ABOUT THIS EXERCISE →
Count the lines below that contain the word "SBUF", and report only that number.

GIVEN DATA →
········

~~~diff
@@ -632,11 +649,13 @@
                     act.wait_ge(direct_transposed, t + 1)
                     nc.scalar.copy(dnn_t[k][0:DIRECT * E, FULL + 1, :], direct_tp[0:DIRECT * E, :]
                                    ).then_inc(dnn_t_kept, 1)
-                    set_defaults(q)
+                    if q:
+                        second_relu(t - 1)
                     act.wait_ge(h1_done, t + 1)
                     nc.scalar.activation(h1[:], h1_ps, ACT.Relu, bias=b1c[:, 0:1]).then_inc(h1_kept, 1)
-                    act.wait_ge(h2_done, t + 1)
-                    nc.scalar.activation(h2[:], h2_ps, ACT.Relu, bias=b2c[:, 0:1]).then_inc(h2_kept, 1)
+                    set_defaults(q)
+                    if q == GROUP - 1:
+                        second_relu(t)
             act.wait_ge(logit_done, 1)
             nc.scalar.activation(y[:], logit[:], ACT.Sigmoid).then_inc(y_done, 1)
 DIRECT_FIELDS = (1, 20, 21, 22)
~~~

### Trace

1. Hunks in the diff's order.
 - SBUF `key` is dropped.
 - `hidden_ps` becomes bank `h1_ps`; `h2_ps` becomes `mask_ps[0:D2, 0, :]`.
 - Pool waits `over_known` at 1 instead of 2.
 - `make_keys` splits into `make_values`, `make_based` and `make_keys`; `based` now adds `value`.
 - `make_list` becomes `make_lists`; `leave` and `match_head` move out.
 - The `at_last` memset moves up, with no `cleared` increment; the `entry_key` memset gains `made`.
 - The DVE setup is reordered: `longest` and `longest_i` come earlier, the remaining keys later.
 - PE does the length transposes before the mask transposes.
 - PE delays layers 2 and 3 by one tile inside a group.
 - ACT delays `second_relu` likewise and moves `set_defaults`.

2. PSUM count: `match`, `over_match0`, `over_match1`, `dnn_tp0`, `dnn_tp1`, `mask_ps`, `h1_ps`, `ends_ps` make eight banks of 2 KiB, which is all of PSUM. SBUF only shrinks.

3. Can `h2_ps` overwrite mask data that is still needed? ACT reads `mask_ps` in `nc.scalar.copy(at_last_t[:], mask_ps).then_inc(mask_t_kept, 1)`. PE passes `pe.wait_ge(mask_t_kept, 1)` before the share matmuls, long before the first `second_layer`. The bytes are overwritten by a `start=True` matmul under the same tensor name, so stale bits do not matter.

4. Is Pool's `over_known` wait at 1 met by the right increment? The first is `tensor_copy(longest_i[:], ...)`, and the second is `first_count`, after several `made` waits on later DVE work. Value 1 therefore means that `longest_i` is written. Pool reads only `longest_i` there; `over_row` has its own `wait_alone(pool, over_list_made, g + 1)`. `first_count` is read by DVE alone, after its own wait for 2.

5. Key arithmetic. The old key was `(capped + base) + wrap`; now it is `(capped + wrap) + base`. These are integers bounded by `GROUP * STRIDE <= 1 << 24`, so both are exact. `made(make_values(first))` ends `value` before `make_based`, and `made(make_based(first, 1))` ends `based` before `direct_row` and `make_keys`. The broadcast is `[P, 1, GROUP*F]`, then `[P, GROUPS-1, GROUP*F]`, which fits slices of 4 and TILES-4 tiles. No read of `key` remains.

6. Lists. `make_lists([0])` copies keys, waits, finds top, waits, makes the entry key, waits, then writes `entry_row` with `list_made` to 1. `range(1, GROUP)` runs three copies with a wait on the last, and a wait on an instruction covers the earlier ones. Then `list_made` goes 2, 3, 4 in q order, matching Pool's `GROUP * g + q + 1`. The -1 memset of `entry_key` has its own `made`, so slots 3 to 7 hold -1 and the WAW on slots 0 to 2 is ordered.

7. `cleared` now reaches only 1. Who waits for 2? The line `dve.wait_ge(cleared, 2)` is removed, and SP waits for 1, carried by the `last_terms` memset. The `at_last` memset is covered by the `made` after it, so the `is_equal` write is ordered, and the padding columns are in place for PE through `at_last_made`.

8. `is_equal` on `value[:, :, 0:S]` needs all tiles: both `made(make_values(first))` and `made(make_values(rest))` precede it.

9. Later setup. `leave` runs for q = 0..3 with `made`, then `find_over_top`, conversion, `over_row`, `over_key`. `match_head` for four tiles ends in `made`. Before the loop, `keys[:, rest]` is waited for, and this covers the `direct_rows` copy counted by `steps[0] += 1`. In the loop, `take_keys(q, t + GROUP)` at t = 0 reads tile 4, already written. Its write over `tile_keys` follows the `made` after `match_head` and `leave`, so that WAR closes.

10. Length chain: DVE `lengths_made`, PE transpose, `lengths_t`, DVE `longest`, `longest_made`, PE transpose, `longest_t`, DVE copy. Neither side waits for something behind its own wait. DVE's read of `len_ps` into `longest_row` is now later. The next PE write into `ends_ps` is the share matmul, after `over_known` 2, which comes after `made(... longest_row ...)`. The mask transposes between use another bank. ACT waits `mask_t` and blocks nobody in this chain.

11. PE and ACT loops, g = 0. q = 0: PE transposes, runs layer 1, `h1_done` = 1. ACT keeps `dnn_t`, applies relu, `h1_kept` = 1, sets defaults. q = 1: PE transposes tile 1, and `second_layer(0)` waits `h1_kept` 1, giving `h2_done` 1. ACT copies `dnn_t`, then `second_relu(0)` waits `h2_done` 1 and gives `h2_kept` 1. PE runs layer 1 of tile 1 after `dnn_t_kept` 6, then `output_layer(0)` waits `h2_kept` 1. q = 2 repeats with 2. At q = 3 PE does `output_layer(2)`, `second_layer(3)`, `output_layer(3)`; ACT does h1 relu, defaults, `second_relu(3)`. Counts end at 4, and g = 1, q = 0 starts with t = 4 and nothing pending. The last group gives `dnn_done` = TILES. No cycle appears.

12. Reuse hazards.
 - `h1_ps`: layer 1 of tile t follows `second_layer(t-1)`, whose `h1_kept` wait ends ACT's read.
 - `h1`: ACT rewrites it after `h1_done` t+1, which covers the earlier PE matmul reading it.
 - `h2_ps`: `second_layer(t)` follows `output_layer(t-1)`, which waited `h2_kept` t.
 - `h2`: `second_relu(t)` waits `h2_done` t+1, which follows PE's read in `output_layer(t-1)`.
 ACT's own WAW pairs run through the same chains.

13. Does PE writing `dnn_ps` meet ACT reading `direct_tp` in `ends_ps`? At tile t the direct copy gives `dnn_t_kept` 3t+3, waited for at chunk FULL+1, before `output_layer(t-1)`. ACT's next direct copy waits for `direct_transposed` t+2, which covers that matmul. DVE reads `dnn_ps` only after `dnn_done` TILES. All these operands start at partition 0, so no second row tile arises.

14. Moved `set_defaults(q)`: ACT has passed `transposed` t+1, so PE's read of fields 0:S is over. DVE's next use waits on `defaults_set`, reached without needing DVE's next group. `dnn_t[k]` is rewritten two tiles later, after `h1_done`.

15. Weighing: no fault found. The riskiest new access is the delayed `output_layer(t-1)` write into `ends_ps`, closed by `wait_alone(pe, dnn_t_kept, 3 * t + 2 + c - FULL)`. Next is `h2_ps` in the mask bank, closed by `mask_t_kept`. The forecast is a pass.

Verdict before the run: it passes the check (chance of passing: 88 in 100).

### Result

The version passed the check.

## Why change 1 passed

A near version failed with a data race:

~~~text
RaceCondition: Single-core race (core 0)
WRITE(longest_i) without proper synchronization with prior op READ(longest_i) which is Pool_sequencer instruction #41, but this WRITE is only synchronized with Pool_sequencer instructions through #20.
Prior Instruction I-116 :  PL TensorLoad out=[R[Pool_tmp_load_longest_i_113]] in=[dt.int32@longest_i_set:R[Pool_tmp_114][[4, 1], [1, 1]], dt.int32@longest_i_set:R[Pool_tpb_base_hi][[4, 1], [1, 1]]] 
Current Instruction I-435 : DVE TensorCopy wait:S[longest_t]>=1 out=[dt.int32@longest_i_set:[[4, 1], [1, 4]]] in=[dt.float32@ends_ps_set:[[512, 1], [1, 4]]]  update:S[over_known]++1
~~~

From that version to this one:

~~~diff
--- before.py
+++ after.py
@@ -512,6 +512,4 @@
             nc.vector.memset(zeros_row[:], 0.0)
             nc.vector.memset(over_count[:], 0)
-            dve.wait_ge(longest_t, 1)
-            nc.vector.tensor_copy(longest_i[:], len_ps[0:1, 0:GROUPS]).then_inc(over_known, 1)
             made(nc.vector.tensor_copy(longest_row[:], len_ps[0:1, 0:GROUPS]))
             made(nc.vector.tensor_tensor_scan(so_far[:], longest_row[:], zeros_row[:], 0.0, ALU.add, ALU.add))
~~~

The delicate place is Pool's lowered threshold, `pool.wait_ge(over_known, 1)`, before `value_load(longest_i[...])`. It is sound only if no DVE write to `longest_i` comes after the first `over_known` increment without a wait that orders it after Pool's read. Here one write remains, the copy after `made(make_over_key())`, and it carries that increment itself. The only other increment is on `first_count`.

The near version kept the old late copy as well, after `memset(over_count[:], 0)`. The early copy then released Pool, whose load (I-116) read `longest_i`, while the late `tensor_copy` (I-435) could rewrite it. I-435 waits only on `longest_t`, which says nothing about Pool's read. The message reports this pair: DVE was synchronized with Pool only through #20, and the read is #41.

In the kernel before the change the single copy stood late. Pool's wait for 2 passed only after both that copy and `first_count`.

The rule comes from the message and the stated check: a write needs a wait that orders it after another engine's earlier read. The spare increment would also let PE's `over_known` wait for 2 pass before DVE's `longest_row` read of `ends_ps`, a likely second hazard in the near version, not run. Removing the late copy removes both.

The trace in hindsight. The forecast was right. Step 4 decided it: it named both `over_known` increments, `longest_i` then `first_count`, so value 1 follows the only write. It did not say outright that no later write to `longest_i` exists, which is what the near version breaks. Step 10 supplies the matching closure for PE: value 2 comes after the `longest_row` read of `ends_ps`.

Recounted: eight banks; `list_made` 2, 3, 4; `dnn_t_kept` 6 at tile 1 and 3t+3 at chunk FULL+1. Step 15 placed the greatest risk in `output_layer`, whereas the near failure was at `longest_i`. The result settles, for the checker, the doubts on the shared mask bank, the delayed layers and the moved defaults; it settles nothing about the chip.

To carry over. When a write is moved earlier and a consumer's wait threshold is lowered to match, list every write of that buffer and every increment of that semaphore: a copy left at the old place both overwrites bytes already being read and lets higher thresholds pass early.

········

FINISHED TASK →
2